FSA vs HSA: Which One Actually Saves You More Money?
FSA vs HSA: Which One Actually Saves You More Money?
Both FSAs and HSAs let you pay for medical expenses with pre-tax dollars. But they work very differently — and choosing the wrong one can cost you hundreds of dollars a year. Here's what each account actually does and how to decide which one makes sense for your situation.
What an HSA Is
A Health Savings Account (HSA) is a tax-advantaged account you can use to pay for qualified medical expenses. To open one, you must be enrolled in a High-Deductible Health Plan (HDHP) — a specific type of insurance plan with a higher deductible and lower monthly premium than traditional coverage.
The HSA has a triple tax advantage that makes it one of the most powerful savings tools available:
- Contributions go in pre-tax (or are tax-deductible if you contribute directly)
- Money grows tax-free inside the account
- Withdrawals for qualified medical expenses are tax-free
For 2024, you can contribute up to $4,150 as an individual or $8,300 for a family. If you're 55 or older, you can add an extra $1,000 catch-up contribution.
The money rolls over every year — there's no "use it or lose it" rule. Many people treat their HSA as a long-term investment account, letting it grow for decades and using it to cover healthcare costs in retirement.
What an FSA Is
A Flexible Spending Account (FSA) is also a pre-tax account for medical expenses, but it comes with important differences. FSAs are employer-sponsored — you can't open one on your own — and they don't require a high-deductible health plan.
For 2024, the FSA contribution limit is $3,200. Unlike an HSA, FSA funds are generally subject to a "use it or lose it" rule — money left in your account at the end of the plan year is forfeited. Some employers offer a grace period (up to 2.5 months) or a carryover option (up to $640 in 2024), but not all do.
There's also a dependent care FSA (DCFSA), which covers childcare and dependent care costs — that's a separate account with its own limit ($5,000 per household).
HSA vs FSA — Direct Comparison
| Feature | HSA | FSA |
|---|---|---|
| Who can open one | Anyone enrolled in a qualifying HDHP | Must be offered by employer |
| Health plan required | Yes — HDHP only | No — works with any plan |
| 2024 contribution limit | $4,150 (individual) / $8,300 (family) | $3,200 |
| Rollover | Full rollover — no expiration | Use it or lose it (limited carryover) |
| Portable | Yes — yours even if you change jobs | No — tied to your employer |
| Investment options | Yes — can invest in mutual funds, ETFs | No — cash only |
| Tax advantage | Triple (in, growth, out) | Single (contributions only) |
| Funds available immediately | Only what you've contributed so far | Full annual election available day one |
What Counts as a Qualified Medical Expense
Both accounts cover a broad range of expenses — doctor visits, prescriptions, dental care, vision care, mental health treatment, and many over-the-counter medications and products. Since 2020, OTC drugs no longer require a prescription to qualify.
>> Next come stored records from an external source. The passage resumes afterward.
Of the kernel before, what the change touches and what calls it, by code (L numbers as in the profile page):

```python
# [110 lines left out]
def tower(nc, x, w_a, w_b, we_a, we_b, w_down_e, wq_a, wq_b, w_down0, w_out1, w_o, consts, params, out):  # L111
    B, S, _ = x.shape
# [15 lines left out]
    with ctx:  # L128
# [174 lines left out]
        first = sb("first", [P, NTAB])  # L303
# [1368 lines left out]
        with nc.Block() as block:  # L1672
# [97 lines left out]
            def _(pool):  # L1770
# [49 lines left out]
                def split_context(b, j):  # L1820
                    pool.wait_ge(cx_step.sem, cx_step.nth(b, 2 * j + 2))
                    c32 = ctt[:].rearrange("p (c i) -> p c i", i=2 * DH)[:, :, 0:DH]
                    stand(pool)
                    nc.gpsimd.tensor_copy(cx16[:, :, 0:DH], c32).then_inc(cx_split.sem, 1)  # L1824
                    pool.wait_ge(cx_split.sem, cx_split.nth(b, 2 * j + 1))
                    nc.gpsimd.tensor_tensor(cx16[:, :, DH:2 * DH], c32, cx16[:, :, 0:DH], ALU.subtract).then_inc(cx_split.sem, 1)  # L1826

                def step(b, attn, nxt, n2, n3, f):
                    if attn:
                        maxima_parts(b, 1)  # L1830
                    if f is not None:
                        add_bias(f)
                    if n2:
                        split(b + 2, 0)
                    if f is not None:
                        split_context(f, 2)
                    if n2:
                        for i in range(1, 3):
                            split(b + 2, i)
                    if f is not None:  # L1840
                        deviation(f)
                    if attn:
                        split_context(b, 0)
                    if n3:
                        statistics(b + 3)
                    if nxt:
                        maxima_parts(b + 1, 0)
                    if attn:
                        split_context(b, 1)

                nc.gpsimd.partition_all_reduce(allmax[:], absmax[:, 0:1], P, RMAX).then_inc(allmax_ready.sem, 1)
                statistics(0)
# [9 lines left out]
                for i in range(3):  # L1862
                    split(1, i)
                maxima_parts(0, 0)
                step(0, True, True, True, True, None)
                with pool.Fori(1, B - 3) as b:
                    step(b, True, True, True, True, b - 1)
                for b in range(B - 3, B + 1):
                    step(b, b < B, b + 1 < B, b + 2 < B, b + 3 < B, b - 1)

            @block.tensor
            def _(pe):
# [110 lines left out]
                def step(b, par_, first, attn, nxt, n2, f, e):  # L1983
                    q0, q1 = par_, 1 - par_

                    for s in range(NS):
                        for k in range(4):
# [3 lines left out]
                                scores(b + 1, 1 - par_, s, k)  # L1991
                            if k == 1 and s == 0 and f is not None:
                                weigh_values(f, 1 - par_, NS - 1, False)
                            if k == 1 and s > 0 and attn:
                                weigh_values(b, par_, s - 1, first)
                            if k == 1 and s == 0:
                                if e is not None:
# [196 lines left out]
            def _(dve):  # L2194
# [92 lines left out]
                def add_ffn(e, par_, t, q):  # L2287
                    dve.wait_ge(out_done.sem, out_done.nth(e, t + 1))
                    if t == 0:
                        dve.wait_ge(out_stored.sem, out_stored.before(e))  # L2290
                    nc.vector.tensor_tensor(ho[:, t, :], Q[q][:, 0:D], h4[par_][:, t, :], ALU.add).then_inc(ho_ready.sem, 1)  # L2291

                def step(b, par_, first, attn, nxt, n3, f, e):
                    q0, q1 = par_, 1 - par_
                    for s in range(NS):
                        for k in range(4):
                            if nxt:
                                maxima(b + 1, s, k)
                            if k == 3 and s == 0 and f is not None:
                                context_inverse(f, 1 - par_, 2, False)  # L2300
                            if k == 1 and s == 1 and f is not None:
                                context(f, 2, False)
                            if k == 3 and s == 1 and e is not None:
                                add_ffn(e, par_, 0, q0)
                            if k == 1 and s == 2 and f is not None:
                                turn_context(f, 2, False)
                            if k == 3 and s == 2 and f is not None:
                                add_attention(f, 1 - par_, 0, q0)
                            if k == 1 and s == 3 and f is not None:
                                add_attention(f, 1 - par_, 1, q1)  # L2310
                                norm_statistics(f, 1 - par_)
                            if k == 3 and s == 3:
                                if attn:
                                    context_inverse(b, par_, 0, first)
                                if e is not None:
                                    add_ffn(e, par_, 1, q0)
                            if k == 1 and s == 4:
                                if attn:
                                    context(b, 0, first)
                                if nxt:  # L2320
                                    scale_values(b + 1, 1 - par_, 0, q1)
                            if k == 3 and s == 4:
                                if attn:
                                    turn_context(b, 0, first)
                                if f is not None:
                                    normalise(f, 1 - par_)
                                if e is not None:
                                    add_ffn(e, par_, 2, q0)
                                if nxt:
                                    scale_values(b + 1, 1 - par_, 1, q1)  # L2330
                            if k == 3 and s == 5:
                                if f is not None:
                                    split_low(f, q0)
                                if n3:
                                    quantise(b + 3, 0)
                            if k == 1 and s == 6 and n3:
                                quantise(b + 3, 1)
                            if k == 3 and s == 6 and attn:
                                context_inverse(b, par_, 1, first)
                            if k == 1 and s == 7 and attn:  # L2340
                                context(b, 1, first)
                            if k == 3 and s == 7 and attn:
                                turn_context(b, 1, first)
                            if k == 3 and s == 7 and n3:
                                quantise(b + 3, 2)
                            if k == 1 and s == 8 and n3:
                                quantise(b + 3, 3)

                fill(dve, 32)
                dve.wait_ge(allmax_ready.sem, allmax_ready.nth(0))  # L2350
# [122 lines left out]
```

HSA funds used for non-medical expenses before age 65 are subject to income tax plus a 20% penalty. After 65, you can use HSA money for anything — you'll just pay regular income tax on it, similar to a traditional IRA.
Which One Should You Choose
You don't always get to choose — it depends on what your employer offers and what health plan you're enrolled in. But if you have options, here's how to think about it:
Choose an HSA if:
- You're enrolled in an HDHP and are relatively healthy
- You want to build long-term savings for retirement healthcare costs
- You want the money to roll over and grow year after year
- You're self-employed and managing your own benefits
Choose an FSA if:
- You're not eligible for an HSA (not on an HDHP)
- You have predictable medical expenses you'll definitely spend in the year
- You want access to the full year's funds on January 1st
- Your employer contributes to your FSA
Can You Have Both?
Generally, no — you can't contribute to both a standard FSA and an HSA at the same time. However, there's an exception: a Limited Purpose FSA (LP-FSA) covers only dental and vision expenses, and it can be used alongside an HSA. If you're maxing out your HSA and want additional pre-tax dollars for dental and vision, an LP-FSA is worth asking about.
The Bottom Line
If you qualify for an HSA, it's almost always the better long-term choice — the triple tax advantage and rollover flexibility make it one of the most valuable accounts available. But an FSA is still a meaningful tax break, and it's often the only option for people on traditional health plans.
Either way, leaving these accounts unused is leaving free tax savings on the table.